We’re not sick exactly, but it also seems that we’re not 100% well.  I think our GI flora (i.e., the normal population of “friendly” gut bacteria) got thrown out of whack back in late January and never got back on track.  The high-fiber foods that are good for GI health in healthy guts are currently not our friends.  We’ve been intentionally upping our yogurt intake, trying to reintroduce some good bacteria, but I’ve been at it for two weeks with little effect.

I found this study talking about cases of irritable bowel syndrome (IBS) that start after a gastrointestinal infection, and that kind-of sounds like what we’re dealing with.  I’m also looking at information on small intestine bacterial overgrowth.

I’m ready to go ahead and try a probiotic supplement (pill form, instead of just the yogurt) to get things back on track, because I’m really ready [for all three of us] to get off this grumpy stomach roller coaster.


  1. Monica says:

    GREAT POST! I particularly interested in your observation of diet and the lower than average rate of contract the stomach bug. I’ve wondered that myself. If the nutrients in a more plant-based diet are more absorbed in your tissues, is your immune system better to fight these sort of viruses?

    1. Melissa @ HerGreenLife says:

      Monica, certain plant-based foods act as prebiotics, or, essentially “food” for the probiotics and good bacteria. WebMD and Mayo Clinic mention some foods in particular as good sources of prebiotics: asparagus, Jerusalem artichokes, bananas, oatmeal, whole grains, onions, garlic and legumes.
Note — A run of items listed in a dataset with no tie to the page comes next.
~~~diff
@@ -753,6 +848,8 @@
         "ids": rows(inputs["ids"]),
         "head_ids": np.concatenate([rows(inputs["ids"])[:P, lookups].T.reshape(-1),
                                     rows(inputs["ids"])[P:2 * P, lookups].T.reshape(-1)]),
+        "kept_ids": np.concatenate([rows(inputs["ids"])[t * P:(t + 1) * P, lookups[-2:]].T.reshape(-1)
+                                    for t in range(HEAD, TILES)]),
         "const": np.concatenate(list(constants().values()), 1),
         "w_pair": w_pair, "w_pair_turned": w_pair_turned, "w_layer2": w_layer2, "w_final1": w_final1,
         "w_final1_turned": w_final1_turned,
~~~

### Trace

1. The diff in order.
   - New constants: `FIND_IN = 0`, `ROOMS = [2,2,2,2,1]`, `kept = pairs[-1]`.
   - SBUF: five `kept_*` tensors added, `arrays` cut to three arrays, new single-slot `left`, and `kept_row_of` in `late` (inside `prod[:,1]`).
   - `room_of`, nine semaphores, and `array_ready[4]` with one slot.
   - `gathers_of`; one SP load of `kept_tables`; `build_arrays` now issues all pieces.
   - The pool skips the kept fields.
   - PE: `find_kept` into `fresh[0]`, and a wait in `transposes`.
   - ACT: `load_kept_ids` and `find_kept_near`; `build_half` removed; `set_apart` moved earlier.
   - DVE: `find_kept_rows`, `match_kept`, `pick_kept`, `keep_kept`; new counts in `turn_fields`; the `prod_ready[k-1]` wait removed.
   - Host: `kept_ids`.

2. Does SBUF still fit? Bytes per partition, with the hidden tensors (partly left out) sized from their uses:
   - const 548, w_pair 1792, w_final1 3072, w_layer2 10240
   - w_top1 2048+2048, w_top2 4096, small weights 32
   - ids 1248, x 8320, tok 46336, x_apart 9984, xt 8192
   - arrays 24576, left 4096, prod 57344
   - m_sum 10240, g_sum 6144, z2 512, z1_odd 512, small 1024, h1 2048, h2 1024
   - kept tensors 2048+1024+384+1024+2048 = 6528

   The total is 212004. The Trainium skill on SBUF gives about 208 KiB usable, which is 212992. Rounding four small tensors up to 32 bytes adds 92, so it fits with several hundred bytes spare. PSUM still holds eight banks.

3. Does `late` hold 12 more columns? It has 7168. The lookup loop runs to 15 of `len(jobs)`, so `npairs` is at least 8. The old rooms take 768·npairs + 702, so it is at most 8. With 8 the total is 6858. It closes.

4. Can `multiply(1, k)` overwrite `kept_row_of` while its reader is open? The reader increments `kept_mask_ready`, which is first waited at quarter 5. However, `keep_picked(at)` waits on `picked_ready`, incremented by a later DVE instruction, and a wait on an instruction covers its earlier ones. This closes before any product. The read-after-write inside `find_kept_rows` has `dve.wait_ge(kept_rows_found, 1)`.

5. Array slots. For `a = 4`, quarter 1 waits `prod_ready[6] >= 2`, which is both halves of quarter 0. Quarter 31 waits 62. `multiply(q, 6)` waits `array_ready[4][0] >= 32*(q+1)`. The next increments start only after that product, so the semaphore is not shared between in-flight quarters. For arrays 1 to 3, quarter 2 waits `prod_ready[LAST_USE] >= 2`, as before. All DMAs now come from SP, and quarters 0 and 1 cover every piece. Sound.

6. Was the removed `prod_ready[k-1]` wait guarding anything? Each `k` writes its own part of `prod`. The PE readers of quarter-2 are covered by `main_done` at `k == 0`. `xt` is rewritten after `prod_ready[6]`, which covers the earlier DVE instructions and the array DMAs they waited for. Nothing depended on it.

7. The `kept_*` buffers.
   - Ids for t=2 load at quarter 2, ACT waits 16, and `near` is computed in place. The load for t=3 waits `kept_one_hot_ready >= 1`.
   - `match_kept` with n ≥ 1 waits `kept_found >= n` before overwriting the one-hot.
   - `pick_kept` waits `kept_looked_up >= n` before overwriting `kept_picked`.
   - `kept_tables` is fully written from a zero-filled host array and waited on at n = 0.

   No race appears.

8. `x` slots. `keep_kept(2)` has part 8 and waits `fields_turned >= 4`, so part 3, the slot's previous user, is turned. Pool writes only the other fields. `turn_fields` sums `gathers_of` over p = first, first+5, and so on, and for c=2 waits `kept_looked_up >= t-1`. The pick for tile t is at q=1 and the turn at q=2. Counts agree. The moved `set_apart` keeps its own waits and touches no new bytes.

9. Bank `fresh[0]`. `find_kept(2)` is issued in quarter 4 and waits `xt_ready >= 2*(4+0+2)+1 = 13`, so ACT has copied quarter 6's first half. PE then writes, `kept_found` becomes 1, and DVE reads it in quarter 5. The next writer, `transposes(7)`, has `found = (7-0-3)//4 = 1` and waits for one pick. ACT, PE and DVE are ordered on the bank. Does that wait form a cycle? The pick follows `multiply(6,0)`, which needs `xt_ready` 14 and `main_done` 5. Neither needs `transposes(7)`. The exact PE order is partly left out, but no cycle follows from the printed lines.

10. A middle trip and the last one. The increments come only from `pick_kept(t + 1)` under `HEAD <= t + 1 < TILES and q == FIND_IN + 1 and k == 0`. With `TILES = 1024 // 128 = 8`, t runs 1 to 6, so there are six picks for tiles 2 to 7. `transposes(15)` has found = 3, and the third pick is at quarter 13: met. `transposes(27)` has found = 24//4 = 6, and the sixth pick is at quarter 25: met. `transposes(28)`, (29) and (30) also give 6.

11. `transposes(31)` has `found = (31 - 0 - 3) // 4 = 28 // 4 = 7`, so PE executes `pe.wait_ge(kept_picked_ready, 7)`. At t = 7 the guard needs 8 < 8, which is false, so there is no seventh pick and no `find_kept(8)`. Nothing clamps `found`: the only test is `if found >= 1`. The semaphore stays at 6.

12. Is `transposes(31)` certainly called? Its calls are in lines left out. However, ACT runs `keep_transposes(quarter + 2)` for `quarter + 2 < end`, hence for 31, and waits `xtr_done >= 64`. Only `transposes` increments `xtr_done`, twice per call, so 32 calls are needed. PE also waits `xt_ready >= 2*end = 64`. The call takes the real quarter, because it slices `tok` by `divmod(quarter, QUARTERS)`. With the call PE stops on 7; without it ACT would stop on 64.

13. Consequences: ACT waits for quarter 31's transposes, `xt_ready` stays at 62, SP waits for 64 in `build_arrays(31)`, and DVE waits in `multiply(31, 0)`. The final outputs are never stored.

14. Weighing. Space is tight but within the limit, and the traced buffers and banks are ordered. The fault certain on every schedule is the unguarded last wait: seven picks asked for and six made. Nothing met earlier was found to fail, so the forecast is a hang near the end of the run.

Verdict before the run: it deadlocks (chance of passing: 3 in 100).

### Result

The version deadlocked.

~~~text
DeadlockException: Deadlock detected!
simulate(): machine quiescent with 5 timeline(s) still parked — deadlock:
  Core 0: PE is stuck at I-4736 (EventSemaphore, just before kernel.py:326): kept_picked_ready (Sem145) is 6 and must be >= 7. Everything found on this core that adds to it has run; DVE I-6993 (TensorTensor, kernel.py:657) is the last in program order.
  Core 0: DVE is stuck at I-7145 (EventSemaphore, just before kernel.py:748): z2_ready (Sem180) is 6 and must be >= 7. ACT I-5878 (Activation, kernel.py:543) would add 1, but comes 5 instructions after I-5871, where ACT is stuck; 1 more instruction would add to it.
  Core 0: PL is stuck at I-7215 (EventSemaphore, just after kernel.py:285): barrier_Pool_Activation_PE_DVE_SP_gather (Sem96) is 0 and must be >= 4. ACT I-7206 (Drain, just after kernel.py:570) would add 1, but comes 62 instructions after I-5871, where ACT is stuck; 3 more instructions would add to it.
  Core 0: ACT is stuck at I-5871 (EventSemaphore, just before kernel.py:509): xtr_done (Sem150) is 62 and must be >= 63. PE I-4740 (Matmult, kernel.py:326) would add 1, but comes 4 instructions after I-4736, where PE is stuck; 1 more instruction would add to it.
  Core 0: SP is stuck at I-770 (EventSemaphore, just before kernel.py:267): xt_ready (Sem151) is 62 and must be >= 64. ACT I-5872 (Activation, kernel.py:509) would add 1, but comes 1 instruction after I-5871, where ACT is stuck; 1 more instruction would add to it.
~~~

      Our normal diet includes legumes (beans, lentils, etc.), whole grains, onions, and garlic. G and I also have oatmeal every day. We mostly eat asparagus when it’s in-season here, which is usually 4-5 weeks in May and early June. I LOVE bananas (toast with peanut butter and banana slices is one of my favorite things), but usually avoid them because as a tropical fruit, their carbon footprint is pretty high. I’ve been buying them recently because they’re a good “stomach rest” food, but I didn’t know about the prebiotic benefits — looks like I have an excuse to buy more 🙂

  2. Green Girl says:

    Grains cause many people major GI stress, myself included, like IBS and leaky gut. I used to get that ‘full’ feeling that you described all the time and I got rid of so much bloating and gas by giving up grains. Most of my carb cravings are now satisfied from potatoes, quinoa, fruit and some beans. I find that ground flaxseeds make a good substitute to oatmeal. Legumes and nuts can also be hard on the gut, but soaking and sprouting can help alleviate these symptoms. Lentils are easier to digest than legumes. I suggest reading a few books on the Paleo diet. Even if you don’t eat meat, 90% of the suggestions can be applied. You can also google “paleo vegan” or ‘pegan’. Even Joel Furhman in Eat to Live (vegan diet) puts grains low on the list of nutrient dense foods, so there shouldn’t be much concern about eliminating them. The Paleo diet is centered around organic, locally sourced, and sustainable farming methods, instead of monoculture type foods, with the biggest emphasis on vegetables, so a very green, healthy diet. A friend of mine caught a nasty parasite and even though she has been treated, she can now only eat this way otherwise she continues to get very sick. Good luck.